Delayma-Models

Delayma: A Comprehensive Approach to Accurate Flight Delay Forecasting

Authors:

Motivation
Related Work
Dataset Details
- Insights from the dataset
- How we used the dataset
Data Pre-processing
Methodology
Results
Conclusion and Future Work
References

Motivation

Flight delays have long been a centre of uncertainty in the aviation industry, having widespread effects on the aviation industry and passengers. It is a critical concern within the aviation industry, impacting passenger satisfaction, operational costs, and overall system efficiency. Prediction of delay can have far-reaching consequences on the entire industry and is of huge economic importance.

Accurately predicting flight delays is a crucial point of research as it is affected by various factors such as weather, air traffic congestion, logistic complexities, festivities, and economics. Developing reliable prediction models can revolutionize how airlines manage their schedules and how passengers plan their journeys. This study aimed to create a modern ML model which can accurately predict delays based on- season, time, location, etc. For this study, we used various datasets and intend to employ relevant ML algorithms to correctly predict delays, coupled with relevant visualization analysis and data engineering techniques.

Several attempts have been made before to predict flight delays.

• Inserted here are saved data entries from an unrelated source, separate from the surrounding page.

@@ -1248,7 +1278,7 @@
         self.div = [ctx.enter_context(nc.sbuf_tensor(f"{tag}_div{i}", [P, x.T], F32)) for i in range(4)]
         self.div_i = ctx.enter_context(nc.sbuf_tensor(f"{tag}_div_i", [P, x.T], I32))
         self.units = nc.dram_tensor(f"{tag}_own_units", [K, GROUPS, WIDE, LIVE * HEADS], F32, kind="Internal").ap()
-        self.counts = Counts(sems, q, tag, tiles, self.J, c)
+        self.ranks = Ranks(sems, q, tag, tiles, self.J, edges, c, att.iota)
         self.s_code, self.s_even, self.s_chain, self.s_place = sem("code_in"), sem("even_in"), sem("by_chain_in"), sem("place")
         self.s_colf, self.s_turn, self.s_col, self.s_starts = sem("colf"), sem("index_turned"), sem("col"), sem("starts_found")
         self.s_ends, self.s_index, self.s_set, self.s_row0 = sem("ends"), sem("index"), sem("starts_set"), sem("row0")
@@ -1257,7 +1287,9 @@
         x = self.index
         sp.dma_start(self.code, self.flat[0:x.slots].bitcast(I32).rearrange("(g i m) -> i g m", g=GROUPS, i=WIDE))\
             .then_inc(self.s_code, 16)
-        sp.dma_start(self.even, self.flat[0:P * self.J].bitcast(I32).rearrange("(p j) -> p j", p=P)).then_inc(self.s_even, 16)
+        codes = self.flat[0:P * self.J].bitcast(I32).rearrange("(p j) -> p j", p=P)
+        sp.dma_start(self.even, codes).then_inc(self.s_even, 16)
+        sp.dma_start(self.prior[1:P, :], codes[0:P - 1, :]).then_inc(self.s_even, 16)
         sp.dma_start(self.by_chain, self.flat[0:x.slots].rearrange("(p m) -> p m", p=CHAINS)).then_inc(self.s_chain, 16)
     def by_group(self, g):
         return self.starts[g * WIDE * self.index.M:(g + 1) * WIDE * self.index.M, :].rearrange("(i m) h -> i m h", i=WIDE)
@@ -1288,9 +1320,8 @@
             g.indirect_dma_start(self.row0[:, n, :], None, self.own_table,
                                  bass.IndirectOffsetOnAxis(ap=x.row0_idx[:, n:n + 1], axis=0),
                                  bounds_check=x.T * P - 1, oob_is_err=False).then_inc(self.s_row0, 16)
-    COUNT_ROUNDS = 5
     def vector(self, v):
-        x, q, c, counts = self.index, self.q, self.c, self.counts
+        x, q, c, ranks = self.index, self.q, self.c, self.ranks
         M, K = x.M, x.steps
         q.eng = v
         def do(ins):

Jia Yi and team¹ developed a classifier where a delay is defined as an arrival or departure 15 minutes later than scheduled. They utilized a two-layer stacking algorithm. The first layer learners comprised KNN, Random Forest, Logistic Regression, Decision Tree, and Gaussian Naive Bayes, while the second layer learner was a Logistic Regression model. For feature selection, they employed the Boruta algorithm. The stacking algorithm surpassed all single-level learners in performance metrics such as accuracy, precision, recall, and F1 score. The Random Forest classifiers were the closest in performance to the stacking algorithm among all the algorithms. The classifier achieved an accuracy of 0.82 with the stacking algorithm.
Esmaeilzadeh and Mokhtarimousavi² conducted an experiment using Support Vector Machines to investigate the non-linear correlation between instances of flight delays. Their study was limited to 20 days in 2018 and focused on three major airports in New York City. Their research indicated that elements such as pushback delay, taxi-out delay, the ground delay program, and demand-capacity imbalance, with respective probabilities of 0.506, 0.478, 0.339, and 0.338, significantly impact the delay of flight departures.
Zhang and Ma³ undertook a project to categorize flight departure delays into three distinct groups: under 15 minutes, between 15 and 60 minutes, and over 60 minutes. They combined a flight dataset with a weather dataset, resulting in 260k samples. The selection of features was done manually. They applied the CatBoost algorithm, which leverages gradient boosting on decision trees. The learning process was executed on the GPU, while the scoring algorithm was run on the CPU. The model’s accuracy was recorded at 0.77.
Tang⁴ tried to classify flights into two categories: delayed (if the departure was delayed by 15 minutes or more) and on-time. The data used for this project was collected from JFK Airport from November 2019 to December 2020. A variety of machine learning algorithms were tested using tenfold cross-validation, including Logistic Regression, KNN, Gaussian Naïve Bayes, Decision Trees, SVM, Random Forest, and Gradient Boosted Trees, all with their default parameters from sci-kit-learn. The Decision Trees algorithm emerged as the top performer, achieving an accuracy of 0.977, closely followed by Gradient Boosted Trees.

Dataset Details

The dataset source is taken from a kaggle dataset, which contains information about flights that took off from JFK Airport between November 2019 and January 2020.

Insights from the dataset

Except for a handful of anomalies, there doesn’t appear to be a significant relationship between distance and delay.

delay_vs_dist

Upon examining the most frequently visited destination states, we find California, Florida, and New York at the top. This aligns with the fact that these states are among the most populated in the U.S. Interestingly, despite being located across the country, the two most popular cities are based in California.

dest_states

Severe weather circumstances, such as exceptionally high or low temperatures, can lead to flight delays. This is understandable, as such extreme weather can pose challenges for the aircraft and the airport operations.

temp_vs_delay

Despite our initial suggestion that there might be a connection between temperature and delay, the correlation is not particularly robust. Indeed, the relationship between any weather condition and delay is relatively weak.

weather_corr

How we used the dataset

The DEP_DELAY column in the datasets used for Classification was transformed into binary classes. A flight was marked as delayed if the departure time was more than 15 minutes later than scheduled.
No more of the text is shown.